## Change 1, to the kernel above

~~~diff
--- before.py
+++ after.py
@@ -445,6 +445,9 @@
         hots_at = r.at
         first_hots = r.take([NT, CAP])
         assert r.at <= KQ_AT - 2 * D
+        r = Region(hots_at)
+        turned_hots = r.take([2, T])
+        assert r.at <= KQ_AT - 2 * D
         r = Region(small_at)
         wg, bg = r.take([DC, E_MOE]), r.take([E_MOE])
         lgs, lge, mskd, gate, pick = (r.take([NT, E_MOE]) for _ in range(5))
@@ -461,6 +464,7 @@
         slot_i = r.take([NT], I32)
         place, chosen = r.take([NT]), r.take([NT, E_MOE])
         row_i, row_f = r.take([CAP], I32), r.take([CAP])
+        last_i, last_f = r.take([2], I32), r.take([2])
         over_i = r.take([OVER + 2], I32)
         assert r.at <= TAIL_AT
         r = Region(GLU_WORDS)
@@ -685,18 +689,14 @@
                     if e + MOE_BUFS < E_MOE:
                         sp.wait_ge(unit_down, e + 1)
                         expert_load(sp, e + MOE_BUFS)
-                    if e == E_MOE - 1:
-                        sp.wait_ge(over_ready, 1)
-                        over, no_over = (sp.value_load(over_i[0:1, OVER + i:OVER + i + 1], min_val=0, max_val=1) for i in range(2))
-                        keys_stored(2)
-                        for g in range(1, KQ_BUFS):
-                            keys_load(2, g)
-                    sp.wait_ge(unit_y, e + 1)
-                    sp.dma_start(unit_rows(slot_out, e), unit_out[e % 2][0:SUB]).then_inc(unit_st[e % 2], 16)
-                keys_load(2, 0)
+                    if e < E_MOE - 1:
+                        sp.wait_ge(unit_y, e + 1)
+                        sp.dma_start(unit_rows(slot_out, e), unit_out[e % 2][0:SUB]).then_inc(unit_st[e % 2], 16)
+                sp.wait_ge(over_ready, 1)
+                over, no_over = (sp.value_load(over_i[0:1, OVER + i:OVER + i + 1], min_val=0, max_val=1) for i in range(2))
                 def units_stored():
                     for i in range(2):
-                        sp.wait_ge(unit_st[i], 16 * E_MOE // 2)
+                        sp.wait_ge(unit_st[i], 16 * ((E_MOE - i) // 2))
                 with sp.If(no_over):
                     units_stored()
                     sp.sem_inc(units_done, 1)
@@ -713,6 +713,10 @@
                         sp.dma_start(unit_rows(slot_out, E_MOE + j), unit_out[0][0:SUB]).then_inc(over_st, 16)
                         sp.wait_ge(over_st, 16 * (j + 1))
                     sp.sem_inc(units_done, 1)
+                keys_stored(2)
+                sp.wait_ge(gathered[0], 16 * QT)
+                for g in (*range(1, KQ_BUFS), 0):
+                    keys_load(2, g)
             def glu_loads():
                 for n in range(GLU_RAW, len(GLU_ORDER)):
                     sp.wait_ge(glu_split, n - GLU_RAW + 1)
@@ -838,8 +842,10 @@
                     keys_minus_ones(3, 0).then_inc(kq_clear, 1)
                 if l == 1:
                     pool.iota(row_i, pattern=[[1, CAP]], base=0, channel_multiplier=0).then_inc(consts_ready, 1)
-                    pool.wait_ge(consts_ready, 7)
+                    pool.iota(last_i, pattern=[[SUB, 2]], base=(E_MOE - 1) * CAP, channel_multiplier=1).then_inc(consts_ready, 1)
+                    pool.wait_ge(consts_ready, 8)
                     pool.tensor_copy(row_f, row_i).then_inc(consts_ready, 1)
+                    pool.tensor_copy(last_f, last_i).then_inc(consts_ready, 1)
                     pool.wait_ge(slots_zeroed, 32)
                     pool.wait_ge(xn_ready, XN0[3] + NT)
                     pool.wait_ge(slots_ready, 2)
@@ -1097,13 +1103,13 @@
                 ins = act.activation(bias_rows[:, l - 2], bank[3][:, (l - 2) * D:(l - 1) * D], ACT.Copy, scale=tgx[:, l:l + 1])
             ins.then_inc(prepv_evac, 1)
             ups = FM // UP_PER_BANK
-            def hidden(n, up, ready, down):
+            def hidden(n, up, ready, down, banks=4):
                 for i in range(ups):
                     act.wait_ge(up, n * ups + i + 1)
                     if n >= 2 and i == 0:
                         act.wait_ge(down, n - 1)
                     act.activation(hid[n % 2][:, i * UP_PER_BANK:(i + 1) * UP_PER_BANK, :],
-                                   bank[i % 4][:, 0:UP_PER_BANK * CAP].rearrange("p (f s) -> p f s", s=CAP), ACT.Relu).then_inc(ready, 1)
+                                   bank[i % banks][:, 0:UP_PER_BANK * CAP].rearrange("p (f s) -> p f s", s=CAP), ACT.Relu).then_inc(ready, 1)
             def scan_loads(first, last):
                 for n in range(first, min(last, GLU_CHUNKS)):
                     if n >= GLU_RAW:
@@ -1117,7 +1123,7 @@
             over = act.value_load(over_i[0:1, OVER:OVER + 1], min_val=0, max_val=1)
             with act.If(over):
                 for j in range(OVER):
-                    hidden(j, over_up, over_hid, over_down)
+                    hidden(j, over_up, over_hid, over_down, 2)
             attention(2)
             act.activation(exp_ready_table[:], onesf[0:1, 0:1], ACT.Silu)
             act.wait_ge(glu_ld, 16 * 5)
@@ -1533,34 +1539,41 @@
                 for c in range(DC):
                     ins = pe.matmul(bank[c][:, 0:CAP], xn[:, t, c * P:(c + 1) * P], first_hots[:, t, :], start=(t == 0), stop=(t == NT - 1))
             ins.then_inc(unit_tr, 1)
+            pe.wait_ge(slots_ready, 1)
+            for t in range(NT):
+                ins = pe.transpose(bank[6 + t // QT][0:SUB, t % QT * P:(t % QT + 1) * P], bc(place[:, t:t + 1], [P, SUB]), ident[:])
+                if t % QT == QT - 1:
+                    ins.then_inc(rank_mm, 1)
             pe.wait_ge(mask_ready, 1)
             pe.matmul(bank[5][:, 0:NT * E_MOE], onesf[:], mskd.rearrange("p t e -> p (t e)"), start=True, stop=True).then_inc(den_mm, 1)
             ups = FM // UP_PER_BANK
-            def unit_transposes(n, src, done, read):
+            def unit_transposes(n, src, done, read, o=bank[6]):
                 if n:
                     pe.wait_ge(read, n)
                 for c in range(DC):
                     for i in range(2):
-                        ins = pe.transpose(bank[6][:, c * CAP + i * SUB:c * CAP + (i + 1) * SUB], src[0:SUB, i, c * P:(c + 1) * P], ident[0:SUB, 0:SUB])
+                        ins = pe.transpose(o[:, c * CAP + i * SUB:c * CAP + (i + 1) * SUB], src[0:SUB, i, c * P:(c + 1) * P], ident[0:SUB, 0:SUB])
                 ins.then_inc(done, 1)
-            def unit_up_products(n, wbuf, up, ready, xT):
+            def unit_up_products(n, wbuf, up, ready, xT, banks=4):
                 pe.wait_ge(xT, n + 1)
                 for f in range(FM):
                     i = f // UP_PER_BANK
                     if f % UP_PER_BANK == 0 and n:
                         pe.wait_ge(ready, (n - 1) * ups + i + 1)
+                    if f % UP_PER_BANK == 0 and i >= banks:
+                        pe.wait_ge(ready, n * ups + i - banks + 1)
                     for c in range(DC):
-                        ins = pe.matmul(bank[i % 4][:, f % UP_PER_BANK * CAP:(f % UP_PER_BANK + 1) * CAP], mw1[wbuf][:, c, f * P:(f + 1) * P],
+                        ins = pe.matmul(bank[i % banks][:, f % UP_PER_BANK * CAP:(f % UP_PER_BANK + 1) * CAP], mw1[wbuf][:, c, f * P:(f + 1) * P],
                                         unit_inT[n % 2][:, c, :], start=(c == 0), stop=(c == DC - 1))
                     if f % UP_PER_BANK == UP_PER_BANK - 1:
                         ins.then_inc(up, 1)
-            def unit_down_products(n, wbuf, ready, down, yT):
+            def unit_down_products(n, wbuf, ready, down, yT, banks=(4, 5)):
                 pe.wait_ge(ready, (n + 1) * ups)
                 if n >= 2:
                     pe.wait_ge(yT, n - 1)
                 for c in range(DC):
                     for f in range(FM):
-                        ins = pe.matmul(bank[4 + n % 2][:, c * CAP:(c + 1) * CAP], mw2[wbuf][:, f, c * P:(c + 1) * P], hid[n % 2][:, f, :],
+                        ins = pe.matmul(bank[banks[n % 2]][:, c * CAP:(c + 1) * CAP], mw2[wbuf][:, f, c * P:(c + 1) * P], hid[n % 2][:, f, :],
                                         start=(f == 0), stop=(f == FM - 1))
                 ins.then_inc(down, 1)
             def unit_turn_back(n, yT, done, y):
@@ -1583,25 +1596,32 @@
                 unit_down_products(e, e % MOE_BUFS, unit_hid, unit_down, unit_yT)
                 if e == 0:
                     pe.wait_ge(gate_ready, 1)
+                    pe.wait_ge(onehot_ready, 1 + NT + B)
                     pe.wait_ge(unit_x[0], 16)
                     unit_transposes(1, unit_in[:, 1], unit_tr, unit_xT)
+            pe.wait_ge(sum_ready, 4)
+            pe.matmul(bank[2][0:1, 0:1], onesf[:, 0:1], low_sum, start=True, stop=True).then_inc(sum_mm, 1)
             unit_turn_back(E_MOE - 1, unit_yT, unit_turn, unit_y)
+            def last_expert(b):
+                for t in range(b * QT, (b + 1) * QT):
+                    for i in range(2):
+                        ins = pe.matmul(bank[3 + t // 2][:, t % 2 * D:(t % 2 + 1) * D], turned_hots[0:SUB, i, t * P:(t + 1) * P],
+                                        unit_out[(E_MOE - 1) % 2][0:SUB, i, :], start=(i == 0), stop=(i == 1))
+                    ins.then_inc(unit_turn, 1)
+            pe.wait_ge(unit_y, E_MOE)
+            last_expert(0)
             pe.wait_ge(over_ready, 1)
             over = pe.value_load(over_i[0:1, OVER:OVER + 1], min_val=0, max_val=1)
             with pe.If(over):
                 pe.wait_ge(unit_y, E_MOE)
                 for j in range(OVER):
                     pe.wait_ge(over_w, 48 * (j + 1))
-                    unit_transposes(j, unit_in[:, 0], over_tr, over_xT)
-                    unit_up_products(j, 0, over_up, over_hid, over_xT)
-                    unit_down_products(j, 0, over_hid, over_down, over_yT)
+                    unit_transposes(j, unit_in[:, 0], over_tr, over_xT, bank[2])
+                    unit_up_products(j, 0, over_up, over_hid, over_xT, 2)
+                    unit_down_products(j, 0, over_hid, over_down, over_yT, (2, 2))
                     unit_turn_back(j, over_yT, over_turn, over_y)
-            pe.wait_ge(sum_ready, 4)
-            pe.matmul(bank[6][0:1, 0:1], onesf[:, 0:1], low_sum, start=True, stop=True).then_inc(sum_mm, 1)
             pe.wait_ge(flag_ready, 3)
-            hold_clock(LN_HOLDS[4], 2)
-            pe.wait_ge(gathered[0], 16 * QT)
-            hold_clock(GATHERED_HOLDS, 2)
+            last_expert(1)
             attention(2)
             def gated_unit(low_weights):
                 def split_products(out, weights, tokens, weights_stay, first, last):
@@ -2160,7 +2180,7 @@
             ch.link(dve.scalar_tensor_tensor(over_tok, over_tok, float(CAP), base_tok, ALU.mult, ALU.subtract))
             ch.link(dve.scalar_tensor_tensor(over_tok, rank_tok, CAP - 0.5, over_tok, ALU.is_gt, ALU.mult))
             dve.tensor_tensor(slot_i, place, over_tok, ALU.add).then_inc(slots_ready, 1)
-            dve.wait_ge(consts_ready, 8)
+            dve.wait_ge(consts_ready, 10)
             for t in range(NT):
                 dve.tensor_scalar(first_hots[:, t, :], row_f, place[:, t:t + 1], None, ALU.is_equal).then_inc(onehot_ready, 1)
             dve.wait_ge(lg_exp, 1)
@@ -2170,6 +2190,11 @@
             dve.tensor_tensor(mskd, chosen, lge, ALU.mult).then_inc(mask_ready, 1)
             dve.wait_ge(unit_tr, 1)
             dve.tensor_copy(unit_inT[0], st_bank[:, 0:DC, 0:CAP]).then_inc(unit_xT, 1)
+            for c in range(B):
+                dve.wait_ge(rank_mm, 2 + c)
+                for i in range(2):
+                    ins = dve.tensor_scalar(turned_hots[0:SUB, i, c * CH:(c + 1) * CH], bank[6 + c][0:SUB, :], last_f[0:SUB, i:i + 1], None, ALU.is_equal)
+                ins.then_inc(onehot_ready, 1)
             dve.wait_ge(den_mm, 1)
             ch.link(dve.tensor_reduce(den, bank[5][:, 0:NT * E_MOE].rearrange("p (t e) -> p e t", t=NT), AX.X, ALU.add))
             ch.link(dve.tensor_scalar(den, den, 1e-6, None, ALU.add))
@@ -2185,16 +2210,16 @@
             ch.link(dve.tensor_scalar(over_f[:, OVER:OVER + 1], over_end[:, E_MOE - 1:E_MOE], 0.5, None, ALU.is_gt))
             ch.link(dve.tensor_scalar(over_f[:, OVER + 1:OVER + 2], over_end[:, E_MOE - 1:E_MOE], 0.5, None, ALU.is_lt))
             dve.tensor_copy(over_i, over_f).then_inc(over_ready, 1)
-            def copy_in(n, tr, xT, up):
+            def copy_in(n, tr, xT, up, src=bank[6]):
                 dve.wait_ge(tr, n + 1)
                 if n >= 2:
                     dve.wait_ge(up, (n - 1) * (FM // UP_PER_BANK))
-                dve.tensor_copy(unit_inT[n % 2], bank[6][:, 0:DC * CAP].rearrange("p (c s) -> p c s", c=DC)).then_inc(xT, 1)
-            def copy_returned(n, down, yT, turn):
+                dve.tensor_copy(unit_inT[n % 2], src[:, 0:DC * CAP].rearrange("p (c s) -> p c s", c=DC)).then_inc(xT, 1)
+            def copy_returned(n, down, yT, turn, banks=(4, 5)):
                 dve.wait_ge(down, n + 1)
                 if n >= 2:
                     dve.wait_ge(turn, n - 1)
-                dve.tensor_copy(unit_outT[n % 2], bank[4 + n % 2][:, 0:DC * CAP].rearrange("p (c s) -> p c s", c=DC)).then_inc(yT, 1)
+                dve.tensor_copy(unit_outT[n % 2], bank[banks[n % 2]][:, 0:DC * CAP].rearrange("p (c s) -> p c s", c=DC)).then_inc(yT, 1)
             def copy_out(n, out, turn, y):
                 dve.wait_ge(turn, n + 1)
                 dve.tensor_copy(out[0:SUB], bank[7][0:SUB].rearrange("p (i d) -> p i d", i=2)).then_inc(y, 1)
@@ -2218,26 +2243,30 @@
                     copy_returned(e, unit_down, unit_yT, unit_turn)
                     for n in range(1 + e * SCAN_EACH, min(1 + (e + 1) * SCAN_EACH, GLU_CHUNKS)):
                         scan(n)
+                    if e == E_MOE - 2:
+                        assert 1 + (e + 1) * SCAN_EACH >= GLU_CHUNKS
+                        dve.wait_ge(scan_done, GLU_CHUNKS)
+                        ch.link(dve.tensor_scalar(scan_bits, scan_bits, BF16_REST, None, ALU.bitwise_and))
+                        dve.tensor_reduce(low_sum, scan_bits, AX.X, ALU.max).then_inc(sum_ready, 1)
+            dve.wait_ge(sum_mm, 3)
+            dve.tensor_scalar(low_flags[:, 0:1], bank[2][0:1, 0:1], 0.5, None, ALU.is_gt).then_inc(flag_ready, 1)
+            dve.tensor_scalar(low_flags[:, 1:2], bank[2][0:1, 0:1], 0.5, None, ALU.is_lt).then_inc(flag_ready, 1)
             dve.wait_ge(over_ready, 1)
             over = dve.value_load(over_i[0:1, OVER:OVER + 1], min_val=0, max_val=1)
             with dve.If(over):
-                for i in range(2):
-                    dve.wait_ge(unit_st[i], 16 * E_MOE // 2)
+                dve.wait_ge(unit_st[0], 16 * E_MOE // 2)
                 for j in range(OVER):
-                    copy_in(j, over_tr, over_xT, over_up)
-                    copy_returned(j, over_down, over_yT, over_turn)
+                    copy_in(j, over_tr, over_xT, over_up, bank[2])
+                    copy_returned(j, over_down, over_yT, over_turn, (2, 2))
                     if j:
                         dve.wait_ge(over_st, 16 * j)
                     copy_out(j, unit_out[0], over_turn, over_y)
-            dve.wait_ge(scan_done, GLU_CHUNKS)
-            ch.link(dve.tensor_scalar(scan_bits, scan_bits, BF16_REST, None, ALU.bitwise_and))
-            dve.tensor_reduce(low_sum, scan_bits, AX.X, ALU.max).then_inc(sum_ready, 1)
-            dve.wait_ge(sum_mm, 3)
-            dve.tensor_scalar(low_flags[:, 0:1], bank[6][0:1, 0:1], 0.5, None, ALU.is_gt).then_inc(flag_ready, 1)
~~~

========================

Exercise goal:
Write out only the lines that run from the line containing "if f % UP_PER_BANK == UP_PER_BANK" through the line containing "stop=(i == 1))", both included, exactly as they appear above.

Answer section:
                     if f % UP_PER_BANK == UP_PER_BANK - 1:
                         ins.then_inc(up, 1)
-            def unit_down_products(n, wbuf, ready, down, yT):
+            def unit_down_products(n, wbuf, ready, down, yT, banks=(4, 5)):
                 pe.wait_ge(ready, (n + 1) * ups)
                 if n >= 2:
                     pe.wait_ge(yT, n - 1)
                 for c in range(DC):
                     for f in range(FM):
-                        ins = pe.matmul(bank[4 + n % 2][:, c * CAP:(c + 1) * CAP], mw2[wbuf][:, f, c * P:(c + 1) * P], hid[n % 2][:, f, :],
+                        ins = pe.matmul(bank[banks[n % 2]][:, c * CAP:(c + 1) * CAP], mw2[wbuf][:, f, c * P:(c + 1) * P], hid[n % 2][:, f, :],
                                         start=(f == 0), stop=(f == FM - 1))
                 ins.then_inc(down, 1)
             def unit_turn_back(n, yT, done, y):
@@ -1583,25 +1596,32 @@
                 unit_down_products(e, e % MOE_BUFS, unit_hid, unit_down, unit_yT)
                 if e == 0:
                     pe.wait_ge(gate_ready, 1)
+                    pe.wait_ge(onehot_ready, 1 + NT + B)
                     pe.wait_ge(unit_x[0], 16)
                     unit_transposes(1, unit_in[:, 1], unit_tr, unit_xT)
+            pe.wait_ge(sum_ready, 4)
+            pe.matmul(bank[2][0:1, 0:1], onesf[:, 0:1], low_sum, start=True, stop=True).then_inc(sum_mm, 1)
             unit_turn_back(E_MOE - 1, unit_yT, unit_turn, unit_y)
+            def last_expert(b):
+                for t in range(b * QT, (b + 1) * QT):
+                    for i in range(2):
+                        ins = pe.matmul(bank[3 + t // 2][:, t % 2 * D:(t % 2 + 1) * D], turned_hots[0:SUB, i, t * P:(t + 1) * P],
+                                        unit_out[(E_MOE - 1) % 2][0:SUB, i, :], start=(i == 0), stop=(i == 1))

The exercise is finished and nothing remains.